С подругой они теперь виделись мало, та вызвалась работать в какой-то сверхсекретной лаборатории, недавно открытой в подвале госпиталя. «В лаборатории и пожрать, и поспать дают, и живешь при госпитале, а не в этой поганой дыре», — говорила подруга, звала Оллу с собой. Та отказывалась. Причин было две: во-первых, письма от Робби приходили на подругин адрес. Можно было, конечно, написать ему и попросить слать все на адрес госпиталя, но письма доходили плохо, и она боялась потерять с ним связь, да и просто пропустить хоть одно его письмо. Во-вторых, зав. лабораторией, невысокий толстячок, лысый, слащавый, пытался за ней ухаживать. Задерживал в коридорах, справлялся о творчестве, говорил, что знал и любил ее стихи в мирное время, жалел, что она не пишет сейчас. Олла старалась его избегать, чуя нутром, что он не из тех, кто стал бы интересоваться женщиной с целью вести литературные споры. «Дура ты, — шутила подруга, — он сейчас царь и бог, правительство ему деньги отваливает и главную надежду в нем видит, была б за ним, как за каменной стеной.» Впрочем, все это были шутки. «Что ж вы там разрабатываете такое?» — спрашивала Олла. «А бог весть, — говорила Дея, — мое дело прежнее — бинты менять».

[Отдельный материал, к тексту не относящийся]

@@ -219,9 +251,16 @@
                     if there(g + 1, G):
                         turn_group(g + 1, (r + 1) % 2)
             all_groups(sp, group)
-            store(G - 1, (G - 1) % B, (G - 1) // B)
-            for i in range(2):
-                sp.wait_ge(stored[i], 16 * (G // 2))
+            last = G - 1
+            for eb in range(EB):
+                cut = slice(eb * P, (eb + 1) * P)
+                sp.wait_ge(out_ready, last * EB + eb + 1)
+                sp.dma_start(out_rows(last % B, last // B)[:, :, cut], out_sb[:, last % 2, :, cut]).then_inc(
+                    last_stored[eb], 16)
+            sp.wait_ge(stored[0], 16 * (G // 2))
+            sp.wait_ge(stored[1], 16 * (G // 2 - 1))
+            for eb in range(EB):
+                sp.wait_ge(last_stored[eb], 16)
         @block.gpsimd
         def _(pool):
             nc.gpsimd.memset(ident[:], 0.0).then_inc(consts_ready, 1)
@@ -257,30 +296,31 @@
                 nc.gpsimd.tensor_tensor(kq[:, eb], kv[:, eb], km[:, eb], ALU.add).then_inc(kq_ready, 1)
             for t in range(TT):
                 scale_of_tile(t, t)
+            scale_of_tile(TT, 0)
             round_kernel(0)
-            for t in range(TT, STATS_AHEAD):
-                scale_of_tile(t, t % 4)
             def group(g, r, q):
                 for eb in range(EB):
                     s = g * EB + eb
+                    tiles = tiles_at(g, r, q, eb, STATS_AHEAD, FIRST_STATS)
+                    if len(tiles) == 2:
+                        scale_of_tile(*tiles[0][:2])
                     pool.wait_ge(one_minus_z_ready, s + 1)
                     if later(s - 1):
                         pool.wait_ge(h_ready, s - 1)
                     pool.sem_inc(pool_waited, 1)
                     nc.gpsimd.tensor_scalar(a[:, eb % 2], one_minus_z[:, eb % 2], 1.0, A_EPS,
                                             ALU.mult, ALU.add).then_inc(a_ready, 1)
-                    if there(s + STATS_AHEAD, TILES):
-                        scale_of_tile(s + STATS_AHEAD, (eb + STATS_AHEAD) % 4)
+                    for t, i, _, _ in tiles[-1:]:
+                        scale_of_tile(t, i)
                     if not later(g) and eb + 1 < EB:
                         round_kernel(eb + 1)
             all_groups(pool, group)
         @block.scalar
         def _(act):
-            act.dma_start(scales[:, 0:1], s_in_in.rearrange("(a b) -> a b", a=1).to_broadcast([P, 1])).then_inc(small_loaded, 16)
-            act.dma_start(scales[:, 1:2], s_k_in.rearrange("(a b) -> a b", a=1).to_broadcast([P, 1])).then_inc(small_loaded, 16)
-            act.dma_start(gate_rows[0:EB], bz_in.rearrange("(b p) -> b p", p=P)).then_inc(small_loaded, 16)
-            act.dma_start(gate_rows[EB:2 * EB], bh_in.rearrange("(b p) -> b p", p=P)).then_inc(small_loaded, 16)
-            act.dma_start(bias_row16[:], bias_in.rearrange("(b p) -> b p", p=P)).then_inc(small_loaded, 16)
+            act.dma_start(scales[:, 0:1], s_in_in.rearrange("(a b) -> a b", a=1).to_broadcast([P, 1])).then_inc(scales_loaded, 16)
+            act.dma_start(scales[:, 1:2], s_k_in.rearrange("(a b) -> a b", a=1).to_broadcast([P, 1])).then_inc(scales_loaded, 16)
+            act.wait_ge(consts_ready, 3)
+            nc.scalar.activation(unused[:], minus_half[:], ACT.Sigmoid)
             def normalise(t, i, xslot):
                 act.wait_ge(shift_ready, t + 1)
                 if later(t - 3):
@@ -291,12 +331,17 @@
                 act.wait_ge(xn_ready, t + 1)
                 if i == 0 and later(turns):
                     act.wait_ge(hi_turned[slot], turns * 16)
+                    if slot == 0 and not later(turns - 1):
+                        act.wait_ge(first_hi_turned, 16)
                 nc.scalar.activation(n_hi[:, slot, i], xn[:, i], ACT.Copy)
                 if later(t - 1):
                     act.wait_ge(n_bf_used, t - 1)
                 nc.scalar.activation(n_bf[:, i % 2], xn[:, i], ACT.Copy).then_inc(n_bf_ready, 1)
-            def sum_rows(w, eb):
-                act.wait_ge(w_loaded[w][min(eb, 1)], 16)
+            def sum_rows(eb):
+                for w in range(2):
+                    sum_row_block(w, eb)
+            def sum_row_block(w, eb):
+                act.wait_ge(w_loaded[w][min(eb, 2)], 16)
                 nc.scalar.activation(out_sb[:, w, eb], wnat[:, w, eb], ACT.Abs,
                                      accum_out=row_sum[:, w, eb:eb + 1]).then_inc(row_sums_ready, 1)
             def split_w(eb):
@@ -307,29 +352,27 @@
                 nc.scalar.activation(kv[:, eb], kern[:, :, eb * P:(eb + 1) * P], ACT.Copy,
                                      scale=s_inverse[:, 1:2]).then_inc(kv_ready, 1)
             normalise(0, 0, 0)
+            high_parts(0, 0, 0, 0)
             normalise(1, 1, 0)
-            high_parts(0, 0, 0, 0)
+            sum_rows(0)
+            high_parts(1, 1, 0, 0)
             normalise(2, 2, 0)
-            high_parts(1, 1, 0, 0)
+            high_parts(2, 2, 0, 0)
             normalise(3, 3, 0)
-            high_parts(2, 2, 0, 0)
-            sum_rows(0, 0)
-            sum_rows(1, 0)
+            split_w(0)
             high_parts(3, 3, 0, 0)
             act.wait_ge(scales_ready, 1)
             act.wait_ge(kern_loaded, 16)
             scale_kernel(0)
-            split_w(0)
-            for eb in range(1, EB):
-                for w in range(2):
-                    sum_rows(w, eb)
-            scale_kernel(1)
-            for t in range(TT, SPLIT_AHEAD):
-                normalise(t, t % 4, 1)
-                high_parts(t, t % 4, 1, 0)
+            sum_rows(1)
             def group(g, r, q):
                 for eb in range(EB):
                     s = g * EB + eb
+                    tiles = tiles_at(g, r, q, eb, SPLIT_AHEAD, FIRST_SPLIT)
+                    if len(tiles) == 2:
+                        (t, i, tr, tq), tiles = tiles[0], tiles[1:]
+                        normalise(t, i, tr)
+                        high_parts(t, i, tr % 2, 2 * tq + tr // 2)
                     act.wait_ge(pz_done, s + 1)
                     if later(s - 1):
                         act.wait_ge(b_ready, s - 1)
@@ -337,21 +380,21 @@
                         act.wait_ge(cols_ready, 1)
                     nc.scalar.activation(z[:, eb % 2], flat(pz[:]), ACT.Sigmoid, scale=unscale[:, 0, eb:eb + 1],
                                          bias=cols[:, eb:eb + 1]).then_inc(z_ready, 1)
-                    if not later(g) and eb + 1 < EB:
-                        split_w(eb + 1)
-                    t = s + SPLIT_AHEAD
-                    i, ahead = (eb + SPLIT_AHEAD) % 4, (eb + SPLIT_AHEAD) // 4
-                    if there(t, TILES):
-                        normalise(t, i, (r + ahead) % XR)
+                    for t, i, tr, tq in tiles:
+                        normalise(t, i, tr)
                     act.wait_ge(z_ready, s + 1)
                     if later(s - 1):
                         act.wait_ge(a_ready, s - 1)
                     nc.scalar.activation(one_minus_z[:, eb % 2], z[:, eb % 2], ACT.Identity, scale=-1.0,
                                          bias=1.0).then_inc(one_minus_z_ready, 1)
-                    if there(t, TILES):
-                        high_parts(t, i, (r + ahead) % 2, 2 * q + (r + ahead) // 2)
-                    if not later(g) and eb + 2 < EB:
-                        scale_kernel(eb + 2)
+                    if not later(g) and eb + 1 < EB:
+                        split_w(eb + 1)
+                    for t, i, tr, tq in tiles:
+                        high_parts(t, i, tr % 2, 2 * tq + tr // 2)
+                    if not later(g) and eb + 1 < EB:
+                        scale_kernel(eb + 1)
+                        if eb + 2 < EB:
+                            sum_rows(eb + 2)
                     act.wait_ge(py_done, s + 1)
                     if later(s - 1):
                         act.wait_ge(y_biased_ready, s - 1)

В одно утро, когда Олла не смогла заставить себя разлепить веки по звонку чахоточного будильника и теперь неслась в госпиталь, кое-как собрав волосы и накинув пальто поверх сероватого медсестринского халата, она услышала резкий хлопок, и левую руку обдало жаром, а потом свело мучительной болью. Олла скинула пальто с плеча и увидела, как по грубой серой ткани расходится жаркое красное пятно. Ошеломленная и оглушенная болью, Олла обернулась. Переулок в эту рань был пуст, но ей показалось, что она видела бегом свернувшего за угол человека в военной форме. Ей даже показалось, что на солнце блеснула нашивка на рукаве, — вроде офицер. Добравшись до госпиталя, она со стоном брякнулась на пол у стены в кабинете дежурного врача и постыдно заплакала. Резкий и хмурый Шабле, дежуривший с утра, дал ей полстакана водки, мгновенно ударившей Олле в голову, и перевязал руку. Пуля прошла навылет, кость задета не была, кровотечение постепенно останавливалось. «В сердце метил, косоглазый, — усмехнулся Шабле, — хахаль бывший, что ли, решил тебя пристрелить?» «Нет у меня бывших хахалей, — заплетающимся языком сказала Олла, — офицер какой-то». «Псих, видно, — сказал доктор. — или террорист-одиночка. Хотя — на фига ты сдалась террористу?» «Не знаю», — сказала Олла. «Мало мне раненых с фронта, еще медсестер лечи,» — пpoвopчaл Шабле и отпустил ее домой.